• What you are asked to do
Transcribe the listing below only from the line with "E = gate_d.shape[0]" up to and including the line with "TW = W1 + 5".

• The input
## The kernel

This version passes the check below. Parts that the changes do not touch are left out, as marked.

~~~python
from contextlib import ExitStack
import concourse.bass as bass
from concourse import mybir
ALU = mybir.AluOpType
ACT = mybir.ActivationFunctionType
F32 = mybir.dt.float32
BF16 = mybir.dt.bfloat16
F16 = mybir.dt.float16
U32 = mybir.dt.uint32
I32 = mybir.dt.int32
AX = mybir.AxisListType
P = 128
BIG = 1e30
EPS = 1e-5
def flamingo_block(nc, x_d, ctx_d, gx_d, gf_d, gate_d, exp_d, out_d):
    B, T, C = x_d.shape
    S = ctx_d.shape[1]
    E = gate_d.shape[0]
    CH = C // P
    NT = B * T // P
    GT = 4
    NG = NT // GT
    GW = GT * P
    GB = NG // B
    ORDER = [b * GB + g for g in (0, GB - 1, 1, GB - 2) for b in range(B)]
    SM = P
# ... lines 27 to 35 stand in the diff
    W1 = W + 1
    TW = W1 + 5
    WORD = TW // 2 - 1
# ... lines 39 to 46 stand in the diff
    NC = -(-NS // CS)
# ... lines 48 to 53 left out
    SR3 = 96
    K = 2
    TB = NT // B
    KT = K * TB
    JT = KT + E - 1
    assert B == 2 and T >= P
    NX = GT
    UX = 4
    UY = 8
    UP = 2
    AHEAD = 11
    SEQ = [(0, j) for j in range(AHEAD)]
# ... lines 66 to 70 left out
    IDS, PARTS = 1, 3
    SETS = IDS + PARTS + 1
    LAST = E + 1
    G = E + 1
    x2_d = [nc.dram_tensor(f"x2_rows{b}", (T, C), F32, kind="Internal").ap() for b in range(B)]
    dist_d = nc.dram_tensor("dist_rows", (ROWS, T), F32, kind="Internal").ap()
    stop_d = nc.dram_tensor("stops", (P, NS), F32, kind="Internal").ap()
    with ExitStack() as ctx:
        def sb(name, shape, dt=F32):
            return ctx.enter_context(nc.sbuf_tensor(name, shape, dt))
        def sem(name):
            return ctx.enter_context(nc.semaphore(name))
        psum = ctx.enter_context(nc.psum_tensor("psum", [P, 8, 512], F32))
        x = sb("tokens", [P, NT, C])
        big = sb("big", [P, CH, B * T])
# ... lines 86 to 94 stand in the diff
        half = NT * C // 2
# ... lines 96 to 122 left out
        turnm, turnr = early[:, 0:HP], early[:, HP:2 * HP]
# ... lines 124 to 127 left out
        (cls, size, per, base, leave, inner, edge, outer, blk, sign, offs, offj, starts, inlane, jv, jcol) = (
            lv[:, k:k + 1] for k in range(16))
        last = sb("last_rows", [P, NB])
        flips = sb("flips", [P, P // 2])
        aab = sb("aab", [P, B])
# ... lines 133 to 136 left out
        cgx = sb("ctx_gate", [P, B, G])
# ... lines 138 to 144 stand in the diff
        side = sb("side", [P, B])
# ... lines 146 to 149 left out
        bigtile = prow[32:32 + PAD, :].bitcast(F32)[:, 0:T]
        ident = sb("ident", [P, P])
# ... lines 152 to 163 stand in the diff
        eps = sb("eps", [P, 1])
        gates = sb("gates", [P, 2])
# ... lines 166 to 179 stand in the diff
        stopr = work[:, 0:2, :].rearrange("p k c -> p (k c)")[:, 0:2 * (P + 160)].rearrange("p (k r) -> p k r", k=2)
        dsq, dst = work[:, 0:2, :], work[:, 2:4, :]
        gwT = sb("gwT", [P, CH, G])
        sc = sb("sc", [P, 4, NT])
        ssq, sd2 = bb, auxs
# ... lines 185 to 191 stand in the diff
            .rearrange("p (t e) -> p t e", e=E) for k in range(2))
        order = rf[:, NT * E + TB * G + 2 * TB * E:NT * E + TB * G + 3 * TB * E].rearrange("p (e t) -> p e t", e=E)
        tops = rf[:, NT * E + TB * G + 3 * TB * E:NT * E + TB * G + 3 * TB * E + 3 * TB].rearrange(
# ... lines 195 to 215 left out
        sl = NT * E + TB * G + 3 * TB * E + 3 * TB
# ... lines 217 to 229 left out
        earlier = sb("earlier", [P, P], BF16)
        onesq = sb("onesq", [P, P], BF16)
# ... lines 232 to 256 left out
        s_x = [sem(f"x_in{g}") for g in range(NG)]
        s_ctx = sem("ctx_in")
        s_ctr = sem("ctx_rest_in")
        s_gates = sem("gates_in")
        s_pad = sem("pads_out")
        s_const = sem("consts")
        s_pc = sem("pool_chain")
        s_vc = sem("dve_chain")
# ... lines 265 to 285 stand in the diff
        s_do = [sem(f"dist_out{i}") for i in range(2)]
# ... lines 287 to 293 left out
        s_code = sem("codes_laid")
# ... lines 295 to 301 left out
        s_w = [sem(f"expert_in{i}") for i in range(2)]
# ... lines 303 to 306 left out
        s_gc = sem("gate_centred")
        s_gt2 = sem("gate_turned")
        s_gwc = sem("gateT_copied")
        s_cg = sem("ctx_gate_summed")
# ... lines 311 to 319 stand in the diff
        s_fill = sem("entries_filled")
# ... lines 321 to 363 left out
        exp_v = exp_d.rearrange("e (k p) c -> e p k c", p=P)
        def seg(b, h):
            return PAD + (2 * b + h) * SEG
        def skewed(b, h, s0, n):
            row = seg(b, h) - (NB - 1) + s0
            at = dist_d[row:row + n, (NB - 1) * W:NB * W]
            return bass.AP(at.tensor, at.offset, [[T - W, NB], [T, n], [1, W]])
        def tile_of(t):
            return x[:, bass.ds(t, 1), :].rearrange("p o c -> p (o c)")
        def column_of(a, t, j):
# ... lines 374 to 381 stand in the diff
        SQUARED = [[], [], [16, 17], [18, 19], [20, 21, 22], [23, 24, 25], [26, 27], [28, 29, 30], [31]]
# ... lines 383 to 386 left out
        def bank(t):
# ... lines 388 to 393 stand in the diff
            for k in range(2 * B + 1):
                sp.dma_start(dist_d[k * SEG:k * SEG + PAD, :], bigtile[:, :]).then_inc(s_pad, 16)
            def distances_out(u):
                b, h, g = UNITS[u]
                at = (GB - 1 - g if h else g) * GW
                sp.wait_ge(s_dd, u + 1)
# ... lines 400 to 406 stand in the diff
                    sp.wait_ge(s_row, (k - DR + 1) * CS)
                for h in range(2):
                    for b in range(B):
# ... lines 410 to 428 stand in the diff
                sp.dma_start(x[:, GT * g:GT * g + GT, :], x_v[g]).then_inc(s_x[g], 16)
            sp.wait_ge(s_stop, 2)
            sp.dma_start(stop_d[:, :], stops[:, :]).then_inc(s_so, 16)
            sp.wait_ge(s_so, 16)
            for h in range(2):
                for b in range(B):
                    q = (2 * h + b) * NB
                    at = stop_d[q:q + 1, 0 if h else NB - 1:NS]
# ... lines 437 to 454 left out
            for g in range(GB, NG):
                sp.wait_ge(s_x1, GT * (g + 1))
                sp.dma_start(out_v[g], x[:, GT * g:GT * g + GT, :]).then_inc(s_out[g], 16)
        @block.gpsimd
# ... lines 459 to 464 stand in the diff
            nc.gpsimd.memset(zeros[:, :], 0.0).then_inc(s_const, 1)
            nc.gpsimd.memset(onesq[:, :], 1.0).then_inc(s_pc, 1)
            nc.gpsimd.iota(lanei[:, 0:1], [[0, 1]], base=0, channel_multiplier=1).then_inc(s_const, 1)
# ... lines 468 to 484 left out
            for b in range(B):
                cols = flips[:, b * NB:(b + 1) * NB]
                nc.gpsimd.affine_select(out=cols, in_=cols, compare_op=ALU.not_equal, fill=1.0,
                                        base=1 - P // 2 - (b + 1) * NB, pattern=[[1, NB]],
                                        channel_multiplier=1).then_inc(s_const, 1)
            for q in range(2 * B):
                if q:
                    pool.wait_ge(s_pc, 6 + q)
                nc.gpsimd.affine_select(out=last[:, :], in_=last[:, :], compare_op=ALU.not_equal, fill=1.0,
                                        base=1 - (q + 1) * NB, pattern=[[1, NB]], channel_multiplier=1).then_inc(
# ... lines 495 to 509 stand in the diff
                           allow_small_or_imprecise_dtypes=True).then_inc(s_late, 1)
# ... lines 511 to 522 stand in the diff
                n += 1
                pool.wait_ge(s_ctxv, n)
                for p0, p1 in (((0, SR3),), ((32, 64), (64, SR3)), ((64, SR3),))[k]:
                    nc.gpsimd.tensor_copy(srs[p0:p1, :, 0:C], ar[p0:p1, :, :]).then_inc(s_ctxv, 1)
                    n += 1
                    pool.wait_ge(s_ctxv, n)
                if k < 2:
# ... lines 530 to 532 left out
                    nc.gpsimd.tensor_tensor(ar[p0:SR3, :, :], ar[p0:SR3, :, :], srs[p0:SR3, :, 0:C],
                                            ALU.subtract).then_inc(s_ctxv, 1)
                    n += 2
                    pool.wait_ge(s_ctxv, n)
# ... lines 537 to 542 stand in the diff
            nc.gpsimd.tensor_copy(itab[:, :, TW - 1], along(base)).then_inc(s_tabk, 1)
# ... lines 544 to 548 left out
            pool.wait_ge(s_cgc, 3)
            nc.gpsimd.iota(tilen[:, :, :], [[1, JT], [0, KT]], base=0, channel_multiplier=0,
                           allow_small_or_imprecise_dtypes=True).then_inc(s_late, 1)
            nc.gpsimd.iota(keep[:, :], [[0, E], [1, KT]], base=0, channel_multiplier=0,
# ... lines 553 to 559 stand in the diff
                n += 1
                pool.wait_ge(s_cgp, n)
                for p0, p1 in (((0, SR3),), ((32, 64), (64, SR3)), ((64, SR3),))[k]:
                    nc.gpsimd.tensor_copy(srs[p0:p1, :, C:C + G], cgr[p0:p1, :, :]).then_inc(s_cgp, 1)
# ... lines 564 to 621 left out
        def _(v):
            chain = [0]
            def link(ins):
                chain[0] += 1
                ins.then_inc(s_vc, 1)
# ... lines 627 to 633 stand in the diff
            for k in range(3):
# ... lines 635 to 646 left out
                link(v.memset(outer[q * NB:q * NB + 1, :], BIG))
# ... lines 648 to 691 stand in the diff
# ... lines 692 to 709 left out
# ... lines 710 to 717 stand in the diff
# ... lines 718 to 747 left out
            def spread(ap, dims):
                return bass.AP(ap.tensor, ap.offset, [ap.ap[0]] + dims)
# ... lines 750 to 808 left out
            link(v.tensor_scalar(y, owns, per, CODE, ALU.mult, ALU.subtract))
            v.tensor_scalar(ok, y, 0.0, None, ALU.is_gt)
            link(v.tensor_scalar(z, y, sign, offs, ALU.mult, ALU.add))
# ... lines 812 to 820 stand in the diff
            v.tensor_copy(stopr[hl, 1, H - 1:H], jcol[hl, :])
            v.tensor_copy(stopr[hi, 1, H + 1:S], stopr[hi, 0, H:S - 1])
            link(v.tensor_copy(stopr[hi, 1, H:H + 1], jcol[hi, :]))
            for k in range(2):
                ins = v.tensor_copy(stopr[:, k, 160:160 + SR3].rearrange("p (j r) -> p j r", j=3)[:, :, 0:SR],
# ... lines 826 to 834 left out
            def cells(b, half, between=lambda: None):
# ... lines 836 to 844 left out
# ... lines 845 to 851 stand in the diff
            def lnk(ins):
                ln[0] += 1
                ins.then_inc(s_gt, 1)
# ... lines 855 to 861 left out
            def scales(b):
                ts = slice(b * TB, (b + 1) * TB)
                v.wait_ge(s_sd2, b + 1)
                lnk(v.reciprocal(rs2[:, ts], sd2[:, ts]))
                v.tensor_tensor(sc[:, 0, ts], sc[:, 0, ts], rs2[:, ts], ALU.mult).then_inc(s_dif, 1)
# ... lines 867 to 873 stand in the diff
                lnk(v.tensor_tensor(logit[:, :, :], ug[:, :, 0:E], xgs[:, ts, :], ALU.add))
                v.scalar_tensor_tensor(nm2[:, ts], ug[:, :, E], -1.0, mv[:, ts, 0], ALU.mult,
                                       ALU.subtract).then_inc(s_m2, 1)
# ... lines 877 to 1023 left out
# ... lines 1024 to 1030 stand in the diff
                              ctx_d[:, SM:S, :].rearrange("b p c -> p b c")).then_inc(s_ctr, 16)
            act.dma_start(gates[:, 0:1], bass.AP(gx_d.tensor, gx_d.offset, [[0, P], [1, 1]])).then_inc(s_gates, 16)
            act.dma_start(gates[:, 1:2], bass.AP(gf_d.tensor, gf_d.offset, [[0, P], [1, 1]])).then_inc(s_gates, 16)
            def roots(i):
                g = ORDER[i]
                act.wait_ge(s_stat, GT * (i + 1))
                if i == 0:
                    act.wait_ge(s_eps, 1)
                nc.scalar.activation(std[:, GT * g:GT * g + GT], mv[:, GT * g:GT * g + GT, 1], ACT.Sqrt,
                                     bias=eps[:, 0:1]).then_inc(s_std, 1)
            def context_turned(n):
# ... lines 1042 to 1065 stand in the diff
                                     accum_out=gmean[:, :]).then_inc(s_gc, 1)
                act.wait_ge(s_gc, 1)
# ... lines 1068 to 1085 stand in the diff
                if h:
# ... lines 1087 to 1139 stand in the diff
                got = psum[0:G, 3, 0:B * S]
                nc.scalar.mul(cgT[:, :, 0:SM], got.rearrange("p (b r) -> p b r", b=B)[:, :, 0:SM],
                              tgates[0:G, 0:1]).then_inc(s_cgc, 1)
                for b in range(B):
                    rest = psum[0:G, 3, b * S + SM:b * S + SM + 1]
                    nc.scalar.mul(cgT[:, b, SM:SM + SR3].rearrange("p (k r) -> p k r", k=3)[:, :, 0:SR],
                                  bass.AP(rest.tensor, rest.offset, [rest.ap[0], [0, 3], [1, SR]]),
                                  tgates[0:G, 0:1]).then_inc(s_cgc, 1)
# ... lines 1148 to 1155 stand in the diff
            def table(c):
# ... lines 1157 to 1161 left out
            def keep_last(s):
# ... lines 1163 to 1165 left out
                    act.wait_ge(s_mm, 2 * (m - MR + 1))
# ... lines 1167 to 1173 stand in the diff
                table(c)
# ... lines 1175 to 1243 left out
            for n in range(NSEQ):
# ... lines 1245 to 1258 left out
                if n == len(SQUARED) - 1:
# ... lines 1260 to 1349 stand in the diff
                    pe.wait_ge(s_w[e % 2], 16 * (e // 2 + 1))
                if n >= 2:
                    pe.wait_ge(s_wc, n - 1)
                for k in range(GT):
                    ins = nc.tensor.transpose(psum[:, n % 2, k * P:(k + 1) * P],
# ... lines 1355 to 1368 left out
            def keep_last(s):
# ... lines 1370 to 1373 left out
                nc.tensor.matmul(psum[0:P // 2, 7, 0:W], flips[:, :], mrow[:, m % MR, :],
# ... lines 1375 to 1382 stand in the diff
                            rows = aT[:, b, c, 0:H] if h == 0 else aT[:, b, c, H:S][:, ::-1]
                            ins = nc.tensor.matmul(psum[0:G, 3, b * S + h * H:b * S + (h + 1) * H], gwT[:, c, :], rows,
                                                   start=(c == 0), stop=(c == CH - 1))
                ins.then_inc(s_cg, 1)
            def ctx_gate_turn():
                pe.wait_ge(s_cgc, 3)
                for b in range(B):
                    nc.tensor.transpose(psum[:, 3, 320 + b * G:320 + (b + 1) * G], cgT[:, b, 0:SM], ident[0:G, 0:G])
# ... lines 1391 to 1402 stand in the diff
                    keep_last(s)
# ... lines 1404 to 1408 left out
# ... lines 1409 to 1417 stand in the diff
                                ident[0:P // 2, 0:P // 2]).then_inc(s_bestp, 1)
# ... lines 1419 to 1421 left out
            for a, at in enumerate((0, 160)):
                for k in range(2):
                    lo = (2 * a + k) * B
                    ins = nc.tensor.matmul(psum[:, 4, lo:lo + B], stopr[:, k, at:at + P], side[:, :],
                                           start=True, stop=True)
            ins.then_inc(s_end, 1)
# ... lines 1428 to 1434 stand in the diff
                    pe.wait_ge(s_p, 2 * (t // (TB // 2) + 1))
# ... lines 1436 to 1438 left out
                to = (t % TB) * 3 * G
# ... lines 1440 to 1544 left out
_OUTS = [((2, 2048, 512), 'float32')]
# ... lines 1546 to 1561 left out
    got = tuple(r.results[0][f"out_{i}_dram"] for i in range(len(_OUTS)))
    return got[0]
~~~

• Answer for this exercise
    E = gate_d.shape[0]
    CH = C // P
    NT = B * T // P
    GT = 4
    NG = NT // GT
    GW = GT * P
    GB = NG // B
    ORDER = [b * GB + g for g in (0, GB - 1, 1, GB - 2) for b in range(B)]
    SM = P
# ... lines 27 to 35 stand in the diff
    W1 = W + 1
    TW = W1 + 5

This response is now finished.